The COVID Symptom Study smartphone-based app (previously known as COVID Symptom Tracker) was developed by Zoe Global, in collaboration with King’s College London and Massachusetts General Hospital, and was launched in the United Kingdom on 24 March 2020 and in the United States on 29 March 2020. After 3 weeks, it had reached 2,618,862 users. It enables the capture of self-reported information related to COVID-19, as described previously10. The survey questions are available in Supplementary Table 1. On first use, the app records self-reported location, age and core health risk factors. With continued use and notifications, participants provide daily updates on symptoms, health care visits, COVID-19 testing results and whether they are self-quarantining or seeking health care, including the level of intervention and related outcomes. Individuals without apparent symptoms are also encouraged to use the app.

Ethics

The King’s College London Ethics Committee approved the ethics for the app, and all users provided consent for non-commercial use. An informal consultation with TwinsUK members over email and social media before the app was launched found that they were overwhelmingly supportive of the project. The US protocol was approved by the Partners Human Research Committee.

Statistical analysis

Data from the app were downloaded to a server and only records where the self-reported characteristics fell within the following ranges were utilized for further analysis: age: 16–90 years (18 years in the United States); height: 110–220 cm; weight: 40–200 kg; BMI: 14–45 kg m2; and temperature: 35–42 °C. The individuals whose data were included to develop and test the prediction model were those who had completed the report for symptoms in the app and who declared that they had been tested for SARS-CoV-2 by RT-PCR and received the result. Only individuals who answered at least nine of the ten symptom questions, and who answered about loss of smell and taste, were included.

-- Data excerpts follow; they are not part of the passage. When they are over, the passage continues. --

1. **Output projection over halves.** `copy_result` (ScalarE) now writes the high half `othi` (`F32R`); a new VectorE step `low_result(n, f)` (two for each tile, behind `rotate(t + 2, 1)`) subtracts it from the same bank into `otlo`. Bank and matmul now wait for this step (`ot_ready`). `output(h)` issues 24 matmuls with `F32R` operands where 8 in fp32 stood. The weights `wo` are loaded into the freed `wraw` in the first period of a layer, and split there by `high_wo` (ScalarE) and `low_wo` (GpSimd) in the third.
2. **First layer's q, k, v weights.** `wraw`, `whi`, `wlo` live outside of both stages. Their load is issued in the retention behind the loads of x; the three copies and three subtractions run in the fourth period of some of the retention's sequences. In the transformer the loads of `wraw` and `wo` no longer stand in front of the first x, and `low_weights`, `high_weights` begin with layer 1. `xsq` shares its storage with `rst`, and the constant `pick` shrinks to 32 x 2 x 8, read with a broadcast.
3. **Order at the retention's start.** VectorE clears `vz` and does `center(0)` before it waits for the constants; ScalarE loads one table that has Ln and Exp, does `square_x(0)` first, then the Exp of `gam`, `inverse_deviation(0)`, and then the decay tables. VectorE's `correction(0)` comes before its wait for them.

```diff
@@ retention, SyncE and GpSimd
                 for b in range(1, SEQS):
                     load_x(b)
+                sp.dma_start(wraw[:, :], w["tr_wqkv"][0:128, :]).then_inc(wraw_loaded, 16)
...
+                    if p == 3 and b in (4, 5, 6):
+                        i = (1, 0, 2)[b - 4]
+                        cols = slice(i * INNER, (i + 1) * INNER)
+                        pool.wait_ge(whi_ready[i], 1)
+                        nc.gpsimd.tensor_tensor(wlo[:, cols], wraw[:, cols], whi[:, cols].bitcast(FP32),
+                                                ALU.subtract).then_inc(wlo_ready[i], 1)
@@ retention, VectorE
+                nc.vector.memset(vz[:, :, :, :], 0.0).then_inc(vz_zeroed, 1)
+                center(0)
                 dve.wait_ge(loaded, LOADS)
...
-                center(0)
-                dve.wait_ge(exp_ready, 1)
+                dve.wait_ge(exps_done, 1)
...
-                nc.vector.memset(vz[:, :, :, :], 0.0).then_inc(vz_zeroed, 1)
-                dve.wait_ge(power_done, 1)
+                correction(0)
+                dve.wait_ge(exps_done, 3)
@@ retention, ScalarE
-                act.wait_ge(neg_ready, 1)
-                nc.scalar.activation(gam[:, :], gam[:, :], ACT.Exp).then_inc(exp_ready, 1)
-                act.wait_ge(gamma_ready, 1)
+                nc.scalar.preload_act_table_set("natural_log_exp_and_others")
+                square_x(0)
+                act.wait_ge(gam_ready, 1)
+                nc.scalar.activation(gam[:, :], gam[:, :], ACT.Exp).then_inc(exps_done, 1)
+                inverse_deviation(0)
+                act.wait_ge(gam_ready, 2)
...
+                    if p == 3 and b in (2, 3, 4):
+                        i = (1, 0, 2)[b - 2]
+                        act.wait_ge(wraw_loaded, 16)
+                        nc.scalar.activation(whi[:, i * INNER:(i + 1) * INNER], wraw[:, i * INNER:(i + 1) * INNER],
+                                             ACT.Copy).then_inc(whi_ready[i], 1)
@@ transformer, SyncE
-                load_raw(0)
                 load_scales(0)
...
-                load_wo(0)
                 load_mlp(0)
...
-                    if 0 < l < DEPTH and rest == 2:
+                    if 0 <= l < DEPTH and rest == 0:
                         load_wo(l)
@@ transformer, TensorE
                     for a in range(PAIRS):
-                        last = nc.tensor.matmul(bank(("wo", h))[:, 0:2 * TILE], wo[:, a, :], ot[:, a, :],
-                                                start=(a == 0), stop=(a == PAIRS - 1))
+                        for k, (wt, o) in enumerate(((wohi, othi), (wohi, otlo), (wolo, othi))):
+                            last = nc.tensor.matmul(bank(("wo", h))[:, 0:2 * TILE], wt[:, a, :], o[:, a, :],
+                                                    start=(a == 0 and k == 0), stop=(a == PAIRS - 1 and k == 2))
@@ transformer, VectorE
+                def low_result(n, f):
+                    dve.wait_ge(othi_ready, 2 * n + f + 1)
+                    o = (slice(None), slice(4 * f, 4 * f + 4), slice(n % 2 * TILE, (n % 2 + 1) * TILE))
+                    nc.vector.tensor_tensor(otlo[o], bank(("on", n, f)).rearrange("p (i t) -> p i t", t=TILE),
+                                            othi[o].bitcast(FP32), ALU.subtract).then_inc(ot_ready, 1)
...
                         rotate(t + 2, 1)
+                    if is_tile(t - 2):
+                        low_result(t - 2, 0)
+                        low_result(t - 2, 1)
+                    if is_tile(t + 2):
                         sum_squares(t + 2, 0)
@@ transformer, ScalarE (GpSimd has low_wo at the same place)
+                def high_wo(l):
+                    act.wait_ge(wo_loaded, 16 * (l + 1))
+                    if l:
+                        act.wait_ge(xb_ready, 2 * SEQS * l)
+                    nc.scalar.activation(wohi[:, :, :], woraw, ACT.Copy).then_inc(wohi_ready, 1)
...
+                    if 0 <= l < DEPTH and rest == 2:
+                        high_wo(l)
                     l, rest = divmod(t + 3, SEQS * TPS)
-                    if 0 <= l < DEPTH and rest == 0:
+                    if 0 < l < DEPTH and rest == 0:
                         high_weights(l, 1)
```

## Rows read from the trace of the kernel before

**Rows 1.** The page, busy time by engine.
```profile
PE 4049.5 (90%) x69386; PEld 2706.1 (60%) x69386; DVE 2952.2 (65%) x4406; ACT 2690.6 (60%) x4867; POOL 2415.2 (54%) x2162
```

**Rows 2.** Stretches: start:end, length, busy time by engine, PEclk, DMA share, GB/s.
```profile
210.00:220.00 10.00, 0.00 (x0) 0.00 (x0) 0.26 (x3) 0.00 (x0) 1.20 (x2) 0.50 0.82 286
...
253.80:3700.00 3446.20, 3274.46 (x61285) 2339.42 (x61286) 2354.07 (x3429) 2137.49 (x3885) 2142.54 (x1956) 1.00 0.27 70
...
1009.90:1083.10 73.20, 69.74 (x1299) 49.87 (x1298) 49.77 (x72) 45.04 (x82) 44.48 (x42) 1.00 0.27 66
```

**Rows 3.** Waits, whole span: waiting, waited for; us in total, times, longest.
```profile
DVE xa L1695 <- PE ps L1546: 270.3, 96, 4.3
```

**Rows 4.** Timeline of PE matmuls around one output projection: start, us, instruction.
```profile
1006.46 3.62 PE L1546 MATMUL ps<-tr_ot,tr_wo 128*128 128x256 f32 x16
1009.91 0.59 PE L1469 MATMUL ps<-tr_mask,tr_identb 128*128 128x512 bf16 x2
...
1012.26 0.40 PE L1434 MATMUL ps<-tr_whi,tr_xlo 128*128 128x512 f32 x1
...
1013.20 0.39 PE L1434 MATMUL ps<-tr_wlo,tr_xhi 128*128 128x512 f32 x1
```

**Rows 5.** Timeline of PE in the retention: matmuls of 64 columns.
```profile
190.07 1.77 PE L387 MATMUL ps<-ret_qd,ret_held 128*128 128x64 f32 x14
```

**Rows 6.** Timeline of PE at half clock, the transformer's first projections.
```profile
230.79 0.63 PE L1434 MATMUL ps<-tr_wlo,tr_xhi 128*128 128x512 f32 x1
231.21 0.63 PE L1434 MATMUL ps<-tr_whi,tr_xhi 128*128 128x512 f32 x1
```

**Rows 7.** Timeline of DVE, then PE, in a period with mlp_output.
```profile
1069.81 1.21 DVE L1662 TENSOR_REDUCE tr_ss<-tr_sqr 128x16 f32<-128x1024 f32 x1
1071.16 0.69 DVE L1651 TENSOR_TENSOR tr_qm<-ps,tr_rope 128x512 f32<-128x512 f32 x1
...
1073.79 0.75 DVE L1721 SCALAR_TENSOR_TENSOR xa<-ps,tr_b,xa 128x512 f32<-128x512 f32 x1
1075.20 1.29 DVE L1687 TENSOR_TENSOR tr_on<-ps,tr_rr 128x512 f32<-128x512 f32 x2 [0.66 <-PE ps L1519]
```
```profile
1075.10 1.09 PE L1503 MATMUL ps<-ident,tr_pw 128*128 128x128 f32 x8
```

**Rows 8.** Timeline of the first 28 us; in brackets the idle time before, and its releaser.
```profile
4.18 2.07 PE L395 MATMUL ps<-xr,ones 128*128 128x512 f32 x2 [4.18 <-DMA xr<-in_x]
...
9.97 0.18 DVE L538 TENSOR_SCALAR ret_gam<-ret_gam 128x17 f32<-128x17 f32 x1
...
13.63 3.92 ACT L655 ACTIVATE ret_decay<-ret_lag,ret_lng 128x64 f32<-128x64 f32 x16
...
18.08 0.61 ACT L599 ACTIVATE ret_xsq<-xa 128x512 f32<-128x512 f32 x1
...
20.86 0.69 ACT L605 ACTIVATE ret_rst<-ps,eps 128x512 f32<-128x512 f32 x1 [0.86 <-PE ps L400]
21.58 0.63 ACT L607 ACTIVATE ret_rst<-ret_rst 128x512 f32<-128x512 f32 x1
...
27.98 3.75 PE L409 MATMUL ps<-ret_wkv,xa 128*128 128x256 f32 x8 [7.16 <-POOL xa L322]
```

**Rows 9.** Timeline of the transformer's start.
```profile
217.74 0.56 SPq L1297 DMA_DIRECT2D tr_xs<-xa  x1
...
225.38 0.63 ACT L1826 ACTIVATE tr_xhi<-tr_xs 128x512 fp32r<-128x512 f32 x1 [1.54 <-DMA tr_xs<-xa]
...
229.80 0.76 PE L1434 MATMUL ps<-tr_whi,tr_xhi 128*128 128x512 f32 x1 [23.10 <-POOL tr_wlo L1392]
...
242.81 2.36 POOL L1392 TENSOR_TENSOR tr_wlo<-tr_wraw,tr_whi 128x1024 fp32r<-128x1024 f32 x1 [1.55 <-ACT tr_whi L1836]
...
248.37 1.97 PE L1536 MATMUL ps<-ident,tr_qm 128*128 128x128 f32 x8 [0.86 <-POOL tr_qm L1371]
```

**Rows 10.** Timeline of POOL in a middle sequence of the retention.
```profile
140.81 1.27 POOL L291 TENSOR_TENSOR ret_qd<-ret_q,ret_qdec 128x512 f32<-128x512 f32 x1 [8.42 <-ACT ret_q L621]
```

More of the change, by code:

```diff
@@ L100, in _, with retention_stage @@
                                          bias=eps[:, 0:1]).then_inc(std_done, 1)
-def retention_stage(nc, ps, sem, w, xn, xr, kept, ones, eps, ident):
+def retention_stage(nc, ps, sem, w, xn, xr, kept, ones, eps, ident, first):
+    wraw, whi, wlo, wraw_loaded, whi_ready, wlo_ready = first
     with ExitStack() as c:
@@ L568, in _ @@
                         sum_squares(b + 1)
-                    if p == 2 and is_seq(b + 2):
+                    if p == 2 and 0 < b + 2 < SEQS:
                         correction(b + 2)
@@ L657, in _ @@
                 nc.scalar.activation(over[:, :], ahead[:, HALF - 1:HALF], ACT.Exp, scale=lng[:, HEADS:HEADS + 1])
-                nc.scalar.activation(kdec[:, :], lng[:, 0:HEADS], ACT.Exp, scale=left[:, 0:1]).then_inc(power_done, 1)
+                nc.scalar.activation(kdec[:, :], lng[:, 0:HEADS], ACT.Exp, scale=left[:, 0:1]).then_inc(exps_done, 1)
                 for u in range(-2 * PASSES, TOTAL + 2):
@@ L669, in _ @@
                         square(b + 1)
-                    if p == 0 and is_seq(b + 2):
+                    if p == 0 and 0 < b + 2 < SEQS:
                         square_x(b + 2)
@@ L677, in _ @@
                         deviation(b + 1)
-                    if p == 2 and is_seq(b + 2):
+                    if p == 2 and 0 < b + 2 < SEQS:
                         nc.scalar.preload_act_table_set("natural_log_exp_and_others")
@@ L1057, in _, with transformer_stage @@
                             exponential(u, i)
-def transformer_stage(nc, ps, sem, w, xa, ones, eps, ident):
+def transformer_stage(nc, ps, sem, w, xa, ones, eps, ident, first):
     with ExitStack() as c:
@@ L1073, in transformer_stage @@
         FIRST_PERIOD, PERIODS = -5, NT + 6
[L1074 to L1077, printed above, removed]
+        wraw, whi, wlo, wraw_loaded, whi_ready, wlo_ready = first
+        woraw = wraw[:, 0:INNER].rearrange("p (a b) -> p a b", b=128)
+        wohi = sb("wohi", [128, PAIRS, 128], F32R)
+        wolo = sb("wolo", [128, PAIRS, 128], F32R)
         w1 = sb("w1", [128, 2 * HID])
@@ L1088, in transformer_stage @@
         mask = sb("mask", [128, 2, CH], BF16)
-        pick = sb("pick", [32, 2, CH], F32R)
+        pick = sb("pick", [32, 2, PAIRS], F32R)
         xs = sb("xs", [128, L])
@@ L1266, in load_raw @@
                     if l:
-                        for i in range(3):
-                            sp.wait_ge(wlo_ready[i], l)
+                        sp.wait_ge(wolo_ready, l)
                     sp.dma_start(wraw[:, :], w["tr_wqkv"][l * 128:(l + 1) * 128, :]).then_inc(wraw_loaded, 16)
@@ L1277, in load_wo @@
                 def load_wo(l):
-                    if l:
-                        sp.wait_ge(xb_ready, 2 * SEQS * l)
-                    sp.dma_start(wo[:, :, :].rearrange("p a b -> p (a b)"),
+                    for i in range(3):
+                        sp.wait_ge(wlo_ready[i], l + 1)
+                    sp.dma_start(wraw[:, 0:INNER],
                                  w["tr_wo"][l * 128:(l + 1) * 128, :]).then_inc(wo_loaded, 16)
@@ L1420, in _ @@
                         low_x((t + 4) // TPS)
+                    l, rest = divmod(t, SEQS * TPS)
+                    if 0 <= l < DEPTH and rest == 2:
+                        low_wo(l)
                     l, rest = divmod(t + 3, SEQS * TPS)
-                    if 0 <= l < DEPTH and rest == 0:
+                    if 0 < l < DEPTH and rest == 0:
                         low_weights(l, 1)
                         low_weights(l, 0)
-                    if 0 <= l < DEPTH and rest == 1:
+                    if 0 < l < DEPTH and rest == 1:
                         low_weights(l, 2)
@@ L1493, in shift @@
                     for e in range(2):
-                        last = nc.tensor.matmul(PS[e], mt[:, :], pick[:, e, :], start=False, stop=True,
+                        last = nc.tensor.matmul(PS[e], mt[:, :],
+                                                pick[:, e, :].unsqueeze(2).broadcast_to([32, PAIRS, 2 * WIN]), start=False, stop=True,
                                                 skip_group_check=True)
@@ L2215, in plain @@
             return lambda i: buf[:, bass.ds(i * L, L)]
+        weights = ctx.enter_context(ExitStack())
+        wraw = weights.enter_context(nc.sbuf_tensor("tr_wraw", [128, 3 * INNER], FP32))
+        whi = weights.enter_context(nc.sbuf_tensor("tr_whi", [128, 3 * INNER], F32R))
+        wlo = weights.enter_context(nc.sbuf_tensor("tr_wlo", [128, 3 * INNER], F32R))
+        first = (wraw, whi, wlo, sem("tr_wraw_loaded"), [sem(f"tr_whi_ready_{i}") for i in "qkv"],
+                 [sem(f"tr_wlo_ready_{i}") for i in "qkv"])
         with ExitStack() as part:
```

Baseline characteristics are presented as the number (percentage) for categorical variables and the mean (standard deviation) for continuous variables. Multivariate logistic regression adjusting for age, sex and BMI was applied to investigate the correlation between loss of smell and taste and COVID-19 in 15,368 UK users of the symptom tracker app who were also tested in the laboratory for SARS-CoV-2 (6,452 UK individuals tested positive and 9,186 tested negative). The results were replicated in 726 US individuals who tested positive and 2,037 US individuals who tested negative. We then randomly split the UK sample into training and test sets with a ratio of 80:20. In the training set, we performed stepwise logistic regression combining forward and backward algorithms, to identify other symptoms associated with COVID-19 independent of loss of smell and taste. We included in the model ten other symptoms (fever, persistent cough, fatigue, shortness of breath, diarrhea, delirium, skipped meals, abdominal pain, chest pain and hoarse voice) as well as age, sex and BMI, and chose as the best model the one with the lowest Akaike information criterion. We then assessed the performance of the model both in the test set and via tenfold cross-validation in the entire UK sample of 15,638 individuals using the R package cvAUC13. We further validated the prediction model in the US cohort.

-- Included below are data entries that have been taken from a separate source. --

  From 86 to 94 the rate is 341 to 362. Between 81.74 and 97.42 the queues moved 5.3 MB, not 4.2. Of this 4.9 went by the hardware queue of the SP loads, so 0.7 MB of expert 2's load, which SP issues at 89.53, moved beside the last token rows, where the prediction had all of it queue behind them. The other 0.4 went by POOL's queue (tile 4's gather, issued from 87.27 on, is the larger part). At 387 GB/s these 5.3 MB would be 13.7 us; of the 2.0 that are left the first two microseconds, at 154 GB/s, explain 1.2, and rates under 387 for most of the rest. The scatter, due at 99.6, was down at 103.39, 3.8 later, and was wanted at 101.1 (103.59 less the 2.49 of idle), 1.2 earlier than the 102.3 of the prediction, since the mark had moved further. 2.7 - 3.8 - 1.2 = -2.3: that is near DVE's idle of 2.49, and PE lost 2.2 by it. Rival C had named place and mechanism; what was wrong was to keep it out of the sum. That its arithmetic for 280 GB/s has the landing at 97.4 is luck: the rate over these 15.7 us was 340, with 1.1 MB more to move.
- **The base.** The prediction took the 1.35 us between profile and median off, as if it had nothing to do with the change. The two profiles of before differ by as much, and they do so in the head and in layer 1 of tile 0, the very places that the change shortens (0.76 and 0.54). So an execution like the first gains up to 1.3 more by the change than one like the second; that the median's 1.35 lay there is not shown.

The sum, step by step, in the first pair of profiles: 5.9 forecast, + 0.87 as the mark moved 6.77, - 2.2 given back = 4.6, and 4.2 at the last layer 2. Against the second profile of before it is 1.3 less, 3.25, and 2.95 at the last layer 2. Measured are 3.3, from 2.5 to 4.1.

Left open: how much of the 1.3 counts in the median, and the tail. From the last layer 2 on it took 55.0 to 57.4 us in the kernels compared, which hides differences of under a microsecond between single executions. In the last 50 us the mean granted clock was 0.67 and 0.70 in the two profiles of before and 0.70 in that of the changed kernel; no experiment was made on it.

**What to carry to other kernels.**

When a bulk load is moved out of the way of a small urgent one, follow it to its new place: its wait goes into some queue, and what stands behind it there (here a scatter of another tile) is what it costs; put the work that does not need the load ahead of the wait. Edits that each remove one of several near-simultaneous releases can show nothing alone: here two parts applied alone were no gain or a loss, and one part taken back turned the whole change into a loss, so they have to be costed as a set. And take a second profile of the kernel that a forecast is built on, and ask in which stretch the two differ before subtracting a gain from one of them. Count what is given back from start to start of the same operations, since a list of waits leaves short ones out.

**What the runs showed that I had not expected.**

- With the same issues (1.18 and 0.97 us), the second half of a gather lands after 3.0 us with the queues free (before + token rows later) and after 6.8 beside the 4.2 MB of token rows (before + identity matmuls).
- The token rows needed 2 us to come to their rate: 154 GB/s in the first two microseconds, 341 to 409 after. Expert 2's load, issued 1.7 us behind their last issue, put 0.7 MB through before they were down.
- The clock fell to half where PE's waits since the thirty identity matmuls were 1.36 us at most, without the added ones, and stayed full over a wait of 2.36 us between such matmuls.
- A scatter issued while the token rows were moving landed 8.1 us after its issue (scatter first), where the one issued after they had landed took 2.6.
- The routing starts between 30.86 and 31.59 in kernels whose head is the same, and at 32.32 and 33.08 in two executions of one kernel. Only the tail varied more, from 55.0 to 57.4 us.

For our predictive model, using the R packages pROC and epiR, we further computed the AUC (that is, the overall diagnostic performance of the model), sensitivity (positivity in disease; that is, the proportion of subjects who have the target condition (reference standard positive) and give positive test results) and specificity (negativity in health; that is, the proportion of subjects without a SARS-CoV-2 RT-PCR test who give negative model results).

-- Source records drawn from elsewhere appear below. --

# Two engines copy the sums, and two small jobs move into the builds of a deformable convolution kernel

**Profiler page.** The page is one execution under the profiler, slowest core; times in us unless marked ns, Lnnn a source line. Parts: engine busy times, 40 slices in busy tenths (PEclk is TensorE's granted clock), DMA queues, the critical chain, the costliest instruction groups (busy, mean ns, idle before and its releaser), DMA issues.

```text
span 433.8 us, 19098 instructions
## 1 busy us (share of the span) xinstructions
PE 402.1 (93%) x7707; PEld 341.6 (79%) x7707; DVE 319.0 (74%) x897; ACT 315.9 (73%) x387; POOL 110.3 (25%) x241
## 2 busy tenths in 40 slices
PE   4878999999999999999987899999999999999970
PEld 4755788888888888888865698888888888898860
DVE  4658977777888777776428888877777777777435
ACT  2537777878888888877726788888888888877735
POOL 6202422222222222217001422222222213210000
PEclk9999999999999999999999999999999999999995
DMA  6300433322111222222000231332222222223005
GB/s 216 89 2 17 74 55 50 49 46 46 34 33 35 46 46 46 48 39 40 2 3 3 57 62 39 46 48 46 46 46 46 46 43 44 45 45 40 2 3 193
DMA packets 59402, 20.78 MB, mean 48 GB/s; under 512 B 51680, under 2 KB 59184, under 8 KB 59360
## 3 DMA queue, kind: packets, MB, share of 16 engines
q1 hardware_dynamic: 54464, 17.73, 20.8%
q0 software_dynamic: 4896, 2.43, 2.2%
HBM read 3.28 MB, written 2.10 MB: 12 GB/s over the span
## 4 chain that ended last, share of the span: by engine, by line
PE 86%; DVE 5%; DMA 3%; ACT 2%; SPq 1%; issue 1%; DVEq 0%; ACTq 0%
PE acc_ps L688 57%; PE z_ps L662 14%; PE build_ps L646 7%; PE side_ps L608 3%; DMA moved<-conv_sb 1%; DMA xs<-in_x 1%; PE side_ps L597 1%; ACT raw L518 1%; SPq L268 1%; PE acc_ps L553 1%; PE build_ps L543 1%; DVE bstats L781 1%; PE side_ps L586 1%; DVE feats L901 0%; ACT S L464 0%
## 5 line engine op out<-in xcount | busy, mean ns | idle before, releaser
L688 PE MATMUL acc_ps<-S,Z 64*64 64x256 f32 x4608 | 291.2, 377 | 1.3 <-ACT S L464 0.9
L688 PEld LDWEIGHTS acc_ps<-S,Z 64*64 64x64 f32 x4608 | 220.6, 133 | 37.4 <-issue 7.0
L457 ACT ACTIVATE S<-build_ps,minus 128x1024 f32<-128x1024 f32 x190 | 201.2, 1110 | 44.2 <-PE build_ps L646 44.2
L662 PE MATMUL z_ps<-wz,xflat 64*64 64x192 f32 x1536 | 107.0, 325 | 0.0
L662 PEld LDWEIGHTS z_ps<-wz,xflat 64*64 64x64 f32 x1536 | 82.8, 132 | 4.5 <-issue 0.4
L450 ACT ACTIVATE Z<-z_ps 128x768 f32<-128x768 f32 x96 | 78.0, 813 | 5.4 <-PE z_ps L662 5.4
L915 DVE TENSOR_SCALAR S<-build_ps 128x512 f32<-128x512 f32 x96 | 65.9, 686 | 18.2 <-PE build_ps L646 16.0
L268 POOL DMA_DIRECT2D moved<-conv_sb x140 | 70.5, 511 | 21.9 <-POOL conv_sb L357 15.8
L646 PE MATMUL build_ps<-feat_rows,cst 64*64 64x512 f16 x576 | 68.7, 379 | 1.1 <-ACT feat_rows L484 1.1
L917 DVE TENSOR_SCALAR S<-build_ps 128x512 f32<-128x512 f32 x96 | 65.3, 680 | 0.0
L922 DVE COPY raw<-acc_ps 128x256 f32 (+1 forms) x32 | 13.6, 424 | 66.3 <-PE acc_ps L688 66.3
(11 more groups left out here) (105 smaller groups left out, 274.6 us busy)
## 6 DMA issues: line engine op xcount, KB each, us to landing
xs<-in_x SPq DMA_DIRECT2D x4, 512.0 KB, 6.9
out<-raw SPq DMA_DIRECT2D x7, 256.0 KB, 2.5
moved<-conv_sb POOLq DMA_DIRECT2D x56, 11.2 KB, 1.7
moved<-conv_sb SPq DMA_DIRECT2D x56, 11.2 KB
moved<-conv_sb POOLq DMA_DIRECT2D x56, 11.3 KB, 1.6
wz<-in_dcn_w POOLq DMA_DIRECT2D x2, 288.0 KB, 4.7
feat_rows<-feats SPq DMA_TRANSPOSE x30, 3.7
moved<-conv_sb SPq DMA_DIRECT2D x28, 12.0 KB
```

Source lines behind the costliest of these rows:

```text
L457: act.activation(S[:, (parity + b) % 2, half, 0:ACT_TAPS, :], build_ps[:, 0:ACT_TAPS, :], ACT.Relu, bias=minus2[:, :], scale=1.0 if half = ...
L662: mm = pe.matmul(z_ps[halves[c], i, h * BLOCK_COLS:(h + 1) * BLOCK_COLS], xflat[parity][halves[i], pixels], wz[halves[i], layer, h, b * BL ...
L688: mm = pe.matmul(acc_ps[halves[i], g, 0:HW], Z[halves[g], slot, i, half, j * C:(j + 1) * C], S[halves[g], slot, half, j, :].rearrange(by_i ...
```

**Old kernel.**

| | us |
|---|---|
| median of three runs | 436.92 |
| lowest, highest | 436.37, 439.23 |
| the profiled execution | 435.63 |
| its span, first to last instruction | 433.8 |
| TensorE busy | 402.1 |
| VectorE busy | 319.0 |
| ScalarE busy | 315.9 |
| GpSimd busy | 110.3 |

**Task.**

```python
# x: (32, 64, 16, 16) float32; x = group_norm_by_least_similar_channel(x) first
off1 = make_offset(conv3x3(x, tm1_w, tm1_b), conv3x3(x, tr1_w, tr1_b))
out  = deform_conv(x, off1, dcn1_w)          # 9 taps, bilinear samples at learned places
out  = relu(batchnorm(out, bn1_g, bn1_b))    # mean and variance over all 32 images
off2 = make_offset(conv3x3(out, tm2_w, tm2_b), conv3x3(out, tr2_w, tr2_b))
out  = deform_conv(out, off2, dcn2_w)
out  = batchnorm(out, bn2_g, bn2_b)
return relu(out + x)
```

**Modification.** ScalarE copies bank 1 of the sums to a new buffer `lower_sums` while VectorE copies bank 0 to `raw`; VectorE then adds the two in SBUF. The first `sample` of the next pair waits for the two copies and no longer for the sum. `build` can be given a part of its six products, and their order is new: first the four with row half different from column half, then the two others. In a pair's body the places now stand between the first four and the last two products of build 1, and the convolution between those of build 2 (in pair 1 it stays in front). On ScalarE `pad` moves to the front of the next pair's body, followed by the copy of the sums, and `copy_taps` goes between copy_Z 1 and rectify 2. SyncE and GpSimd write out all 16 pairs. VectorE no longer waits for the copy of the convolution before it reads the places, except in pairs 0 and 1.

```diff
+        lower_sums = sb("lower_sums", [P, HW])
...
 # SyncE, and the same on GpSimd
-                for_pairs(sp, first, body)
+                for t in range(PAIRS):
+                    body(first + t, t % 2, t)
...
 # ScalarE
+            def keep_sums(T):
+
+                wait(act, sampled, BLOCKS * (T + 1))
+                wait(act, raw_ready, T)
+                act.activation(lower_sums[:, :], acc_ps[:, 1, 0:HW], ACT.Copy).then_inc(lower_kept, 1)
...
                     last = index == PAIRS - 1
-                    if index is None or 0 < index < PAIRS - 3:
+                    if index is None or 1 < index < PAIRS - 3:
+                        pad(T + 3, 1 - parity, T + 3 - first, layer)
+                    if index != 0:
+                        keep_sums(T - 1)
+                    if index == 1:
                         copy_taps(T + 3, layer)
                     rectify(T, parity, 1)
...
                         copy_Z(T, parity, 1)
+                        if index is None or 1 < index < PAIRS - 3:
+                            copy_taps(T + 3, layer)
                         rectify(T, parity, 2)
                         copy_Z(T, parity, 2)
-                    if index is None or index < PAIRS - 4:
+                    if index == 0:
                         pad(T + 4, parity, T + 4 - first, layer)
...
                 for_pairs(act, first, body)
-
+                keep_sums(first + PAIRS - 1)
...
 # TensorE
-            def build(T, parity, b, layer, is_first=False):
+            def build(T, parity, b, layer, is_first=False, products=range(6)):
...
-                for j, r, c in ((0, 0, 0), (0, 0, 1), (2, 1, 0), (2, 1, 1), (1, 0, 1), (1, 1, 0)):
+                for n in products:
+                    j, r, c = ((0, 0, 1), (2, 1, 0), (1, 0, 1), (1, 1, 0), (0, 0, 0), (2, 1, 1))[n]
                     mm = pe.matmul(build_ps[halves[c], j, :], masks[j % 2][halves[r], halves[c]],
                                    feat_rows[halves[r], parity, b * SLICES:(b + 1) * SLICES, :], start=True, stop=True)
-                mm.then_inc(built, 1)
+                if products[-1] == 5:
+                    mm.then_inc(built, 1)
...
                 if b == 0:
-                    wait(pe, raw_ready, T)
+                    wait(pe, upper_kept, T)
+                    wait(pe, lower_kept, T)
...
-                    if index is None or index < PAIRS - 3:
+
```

Finally, we applied the predictive model to the 805,753 individuals reporting symptoms who had not had a SARS-CoV-2 test, to estimate the percentage of individuals reporting some COVID-19 symptoms who were likely to be infected by the virus. The proportion of estimated infections was calculated repeatedly by sampling the dataset (with replacement) to obtain the 95% CIs.

Reporting Summary

Further information on research design is available in the Nature Research Reporting Summary linked to this article.